──────── Excerpted records ────────

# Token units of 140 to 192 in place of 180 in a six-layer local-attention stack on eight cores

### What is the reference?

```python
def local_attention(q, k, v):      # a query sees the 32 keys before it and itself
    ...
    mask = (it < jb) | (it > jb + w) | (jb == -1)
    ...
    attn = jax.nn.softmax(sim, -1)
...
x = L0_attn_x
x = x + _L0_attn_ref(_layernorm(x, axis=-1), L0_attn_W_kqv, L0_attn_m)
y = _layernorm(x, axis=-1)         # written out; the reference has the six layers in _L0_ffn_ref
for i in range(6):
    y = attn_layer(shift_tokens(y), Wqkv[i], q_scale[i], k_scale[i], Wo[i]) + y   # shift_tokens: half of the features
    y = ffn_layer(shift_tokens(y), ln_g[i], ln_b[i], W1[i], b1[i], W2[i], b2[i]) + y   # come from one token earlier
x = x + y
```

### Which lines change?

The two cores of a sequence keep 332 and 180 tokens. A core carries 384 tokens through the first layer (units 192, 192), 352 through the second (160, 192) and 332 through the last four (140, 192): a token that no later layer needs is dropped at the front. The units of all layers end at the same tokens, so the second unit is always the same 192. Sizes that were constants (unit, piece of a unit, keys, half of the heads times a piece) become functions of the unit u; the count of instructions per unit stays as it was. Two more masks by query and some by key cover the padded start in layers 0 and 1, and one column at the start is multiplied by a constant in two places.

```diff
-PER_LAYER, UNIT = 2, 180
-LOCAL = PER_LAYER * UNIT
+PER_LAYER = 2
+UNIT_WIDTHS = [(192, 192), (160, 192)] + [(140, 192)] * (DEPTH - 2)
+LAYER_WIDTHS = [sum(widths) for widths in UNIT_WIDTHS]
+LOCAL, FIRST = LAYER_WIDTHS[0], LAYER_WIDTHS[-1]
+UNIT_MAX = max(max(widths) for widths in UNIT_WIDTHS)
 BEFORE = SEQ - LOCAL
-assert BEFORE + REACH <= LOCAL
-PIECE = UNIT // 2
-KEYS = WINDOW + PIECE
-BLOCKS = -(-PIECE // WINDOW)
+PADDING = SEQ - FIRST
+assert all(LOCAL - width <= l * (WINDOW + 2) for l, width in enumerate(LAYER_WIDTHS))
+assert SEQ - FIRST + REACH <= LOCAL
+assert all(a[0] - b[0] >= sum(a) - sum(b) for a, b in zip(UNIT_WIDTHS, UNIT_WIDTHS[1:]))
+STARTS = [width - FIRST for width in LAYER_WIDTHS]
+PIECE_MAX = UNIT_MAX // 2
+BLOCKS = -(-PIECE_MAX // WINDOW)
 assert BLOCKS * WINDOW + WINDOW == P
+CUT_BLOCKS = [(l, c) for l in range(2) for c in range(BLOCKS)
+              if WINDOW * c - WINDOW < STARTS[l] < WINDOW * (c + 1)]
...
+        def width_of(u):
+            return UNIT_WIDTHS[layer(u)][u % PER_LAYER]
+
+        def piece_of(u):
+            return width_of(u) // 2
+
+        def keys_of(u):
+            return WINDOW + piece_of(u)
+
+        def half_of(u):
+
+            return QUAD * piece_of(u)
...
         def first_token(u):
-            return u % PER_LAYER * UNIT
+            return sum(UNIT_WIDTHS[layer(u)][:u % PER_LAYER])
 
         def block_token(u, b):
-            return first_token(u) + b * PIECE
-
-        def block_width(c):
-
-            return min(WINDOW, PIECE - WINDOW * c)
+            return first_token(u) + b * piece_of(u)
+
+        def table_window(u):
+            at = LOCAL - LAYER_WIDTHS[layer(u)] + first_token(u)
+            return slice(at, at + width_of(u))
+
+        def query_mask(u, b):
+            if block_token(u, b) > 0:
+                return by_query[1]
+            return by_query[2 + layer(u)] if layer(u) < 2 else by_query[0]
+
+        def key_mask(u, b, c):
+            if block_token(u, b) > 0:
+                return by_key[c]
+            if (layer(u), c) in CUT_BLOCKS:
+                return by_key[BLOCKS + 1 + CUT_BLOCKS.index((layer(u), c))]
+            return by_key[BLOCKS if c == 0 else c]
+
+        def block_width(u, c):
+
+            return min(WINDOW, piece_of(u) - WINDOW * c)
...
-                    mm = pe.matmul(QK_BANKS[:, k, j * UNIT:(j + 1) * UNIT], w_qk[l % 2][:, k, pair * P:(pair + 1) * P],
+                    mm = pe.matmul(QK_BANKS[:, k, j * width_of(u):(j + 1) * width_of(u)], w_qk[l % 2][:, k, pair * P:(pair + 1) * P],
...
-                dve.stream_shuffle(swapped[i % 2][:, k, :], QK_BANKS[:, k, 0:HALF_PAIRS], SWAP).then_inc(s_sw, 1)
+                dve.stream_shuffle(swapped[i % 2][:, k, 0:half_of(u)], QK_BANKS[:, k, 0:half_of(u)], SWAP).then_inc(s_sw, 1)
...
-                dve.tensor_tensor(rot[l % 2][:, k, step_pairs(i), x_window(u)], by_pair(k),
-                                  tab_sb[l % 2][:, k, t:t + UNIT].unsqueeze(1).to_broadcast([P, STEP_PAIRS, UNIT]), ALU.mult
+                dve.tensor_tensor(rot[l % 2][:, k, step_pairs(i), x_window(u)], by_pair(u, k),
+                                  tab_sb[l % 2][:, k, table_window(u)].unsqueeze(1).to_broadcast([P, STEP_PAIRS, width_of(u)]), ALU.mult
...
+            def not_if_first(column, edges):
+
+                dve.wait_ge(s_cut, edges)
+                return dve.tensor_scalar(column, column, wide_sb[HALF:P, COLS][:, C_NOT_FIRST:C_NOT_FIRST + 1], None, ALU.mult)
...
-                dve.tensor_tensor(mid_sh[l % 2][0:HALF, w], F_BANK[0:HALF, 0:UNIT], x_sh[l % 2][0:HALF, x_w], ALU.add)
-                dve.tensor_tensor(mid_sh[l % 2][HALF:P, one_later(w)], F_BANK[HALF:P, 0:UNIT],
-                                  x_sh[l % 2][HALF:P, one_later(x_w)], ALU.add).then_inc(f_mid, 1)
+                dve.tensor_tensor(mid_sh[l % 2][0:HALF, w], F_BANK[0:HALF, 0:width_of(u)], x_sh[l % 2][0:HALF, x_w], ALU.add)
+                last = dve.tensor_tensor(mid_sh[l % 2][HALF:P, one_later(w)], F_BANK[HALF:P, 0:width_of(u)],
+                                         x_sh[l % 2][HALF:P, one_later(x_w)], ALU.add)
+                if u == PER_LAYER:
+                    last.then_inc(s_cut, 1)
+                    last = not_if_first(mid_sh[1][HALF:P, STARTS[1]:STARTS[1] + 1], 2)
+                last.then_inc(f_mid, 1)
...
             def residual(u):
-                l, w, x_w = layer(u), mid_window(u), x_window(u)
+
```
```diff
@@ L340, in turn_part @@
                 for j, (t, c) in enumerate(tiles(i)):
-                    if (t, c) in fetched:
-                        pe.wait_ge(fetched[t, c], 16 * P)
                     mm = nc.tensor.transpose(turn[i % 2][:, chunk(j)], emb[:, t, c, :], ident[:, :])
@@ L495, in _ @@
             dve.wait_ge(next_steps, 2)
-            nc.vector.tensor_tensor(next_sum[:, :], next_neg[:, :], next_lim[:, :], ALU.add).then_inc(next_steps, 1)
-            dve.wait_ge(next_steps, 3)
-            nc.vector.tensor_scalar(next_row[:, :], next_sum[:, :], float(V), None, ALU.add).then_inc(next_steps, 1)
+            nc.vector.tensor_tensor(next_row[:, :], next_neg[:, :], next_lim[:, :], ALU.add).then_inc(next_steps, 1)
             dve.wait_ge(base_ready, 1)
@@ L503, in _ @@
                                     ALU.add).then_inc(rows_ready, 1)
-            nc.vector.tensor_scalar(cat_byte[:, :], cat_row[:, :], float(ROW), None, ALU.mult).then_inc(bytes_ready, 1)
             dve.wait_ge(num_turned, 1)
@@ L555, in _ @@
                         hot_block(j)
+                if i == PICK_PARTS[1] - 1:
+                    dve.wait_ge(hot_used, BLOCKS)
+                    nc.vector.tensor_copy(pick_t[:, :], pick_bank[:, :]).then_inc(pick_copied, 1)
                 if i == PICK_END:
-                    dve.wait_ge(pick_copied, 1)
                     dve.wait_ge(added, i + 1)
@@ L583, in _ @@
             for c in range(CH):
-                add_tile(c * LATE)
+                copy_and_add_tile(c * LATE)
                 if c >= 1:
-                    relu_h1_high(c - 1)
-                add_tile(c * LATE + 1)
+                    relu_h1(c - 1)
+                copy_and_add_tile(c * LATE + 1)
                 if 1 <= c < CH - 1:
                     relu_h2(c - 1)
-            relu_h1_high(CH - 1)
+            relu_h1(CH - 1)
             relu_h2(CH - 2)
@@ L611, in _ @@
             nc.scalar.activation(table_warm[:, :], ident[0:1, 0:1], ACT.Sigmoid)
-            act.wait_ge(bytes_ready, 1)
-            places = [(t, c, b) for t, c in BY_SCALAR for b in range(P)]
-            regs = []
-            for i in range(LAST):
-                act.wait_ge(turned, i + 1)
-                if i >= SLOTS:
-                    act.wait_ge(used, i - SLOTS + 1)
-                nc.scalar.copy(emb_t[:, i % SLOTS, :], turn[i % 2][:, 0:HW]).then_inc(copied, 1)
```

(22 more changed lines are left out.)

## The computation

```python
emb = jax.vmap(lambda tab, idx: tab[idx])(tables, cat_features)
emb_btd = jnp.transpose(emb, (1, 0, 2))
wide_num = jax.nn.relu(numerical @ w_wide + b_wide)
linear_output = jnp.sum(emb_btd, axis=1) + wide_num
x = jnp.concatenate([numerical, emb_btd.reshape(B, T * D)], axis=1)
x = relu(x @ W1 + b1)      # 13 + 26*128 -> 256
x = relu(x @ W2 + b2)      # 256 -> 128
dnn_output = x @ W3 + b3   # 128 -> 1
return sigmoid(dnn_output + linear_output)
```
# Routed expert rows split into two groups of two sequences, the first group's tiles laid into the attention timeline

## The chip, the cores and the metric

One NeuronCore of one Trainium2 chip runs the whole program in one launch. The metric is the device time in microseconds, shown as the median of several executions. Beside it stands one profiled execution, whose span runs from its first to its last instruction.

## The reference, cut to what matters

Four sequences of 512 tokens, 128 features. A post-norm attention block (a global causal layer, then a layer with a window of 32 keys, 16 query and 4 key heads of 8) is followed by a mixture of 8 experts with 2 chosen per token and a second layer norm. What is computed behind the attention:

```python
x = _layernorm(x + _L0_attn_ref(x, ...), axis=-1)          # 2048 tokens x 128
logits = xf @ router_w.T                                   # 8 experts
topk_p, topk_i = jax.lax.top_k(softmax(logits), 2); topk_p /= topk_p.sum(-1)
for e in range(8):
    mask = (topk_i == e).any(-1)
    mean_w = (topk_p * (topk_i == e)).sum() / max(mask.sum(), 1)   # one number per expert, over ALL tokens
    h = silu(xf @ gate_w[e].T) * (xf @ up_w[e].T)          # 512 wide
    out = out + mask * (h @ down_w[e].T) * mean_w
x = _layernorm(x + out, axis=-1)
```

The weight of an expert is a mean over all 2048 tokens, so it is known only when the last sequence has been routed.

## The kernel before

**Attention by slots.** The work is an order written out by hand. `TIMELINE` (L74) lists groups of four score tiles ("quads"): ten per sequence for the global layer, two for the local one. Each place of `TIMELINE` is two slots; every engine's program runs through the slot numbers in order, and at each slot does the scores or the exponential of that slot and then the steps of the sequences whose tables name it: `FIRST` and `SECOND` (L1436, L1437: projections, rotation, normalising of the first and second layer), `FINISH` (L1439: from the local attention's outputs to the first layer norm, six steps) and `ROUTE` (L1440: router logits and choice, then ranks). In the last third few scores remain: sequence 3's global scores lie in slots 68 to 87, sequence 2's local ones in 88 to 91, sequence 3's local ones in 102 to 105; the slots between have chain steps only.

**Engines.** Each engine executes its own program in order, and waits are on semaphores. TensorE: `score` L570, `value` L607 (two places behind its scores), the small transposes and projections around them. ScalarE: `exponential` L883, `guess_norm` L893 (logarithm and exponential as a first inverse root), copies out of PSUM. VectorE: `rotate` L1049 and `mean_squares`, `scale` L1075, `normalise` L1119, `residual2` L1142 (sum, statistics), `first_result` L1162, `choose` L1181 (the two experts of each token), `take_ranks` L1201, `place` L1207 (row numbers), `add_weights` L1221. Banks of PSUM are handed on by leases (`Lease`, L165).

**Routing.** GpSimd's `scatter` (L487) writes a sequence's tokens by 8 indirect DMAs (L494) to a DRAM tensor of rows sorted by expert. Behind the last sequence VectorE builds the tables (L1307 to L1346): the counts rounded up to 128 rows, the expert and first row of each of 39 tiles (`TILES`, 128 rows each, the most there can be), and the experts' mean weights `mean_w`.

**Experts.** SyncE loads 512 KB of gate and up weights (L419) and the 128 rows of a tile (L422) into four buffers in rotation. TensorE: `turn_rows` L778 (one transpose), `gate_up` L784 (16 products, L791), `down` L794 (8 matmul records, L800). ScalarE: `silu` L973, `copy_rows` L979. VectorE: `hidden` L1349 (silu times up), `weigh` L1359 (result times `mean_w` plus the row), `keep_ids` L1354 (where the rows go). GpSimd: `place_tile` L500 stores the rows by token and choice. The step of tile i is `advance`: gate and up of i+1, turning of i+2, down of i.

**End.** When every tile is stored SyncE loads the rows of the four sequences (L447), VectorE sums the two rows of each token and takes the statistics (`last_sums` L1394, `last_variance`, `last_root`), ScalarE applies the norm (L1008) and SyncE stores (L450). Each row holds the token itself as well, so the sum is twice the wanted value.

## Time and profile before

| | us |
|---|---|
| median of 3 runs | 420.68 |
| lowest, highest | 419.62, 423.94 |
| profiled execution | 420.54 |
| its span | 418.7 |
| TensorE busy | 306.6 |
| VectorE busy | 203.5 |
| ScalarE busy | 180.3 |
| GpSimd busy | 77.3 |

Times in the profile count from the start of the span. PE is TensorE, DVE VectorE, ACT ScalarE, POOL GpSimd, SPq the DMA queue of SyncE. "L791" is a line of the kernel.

────────

● **Exercise**: Show all lines from the listing above in which "softmax" appears.

● **Answer to this task**:
    attn = jax.nn.softmax(sim, -1)
topk_p, topk_i = jax.lax.top_k(softmax(logits), 2); topk_p /= topk_p.sum(-1)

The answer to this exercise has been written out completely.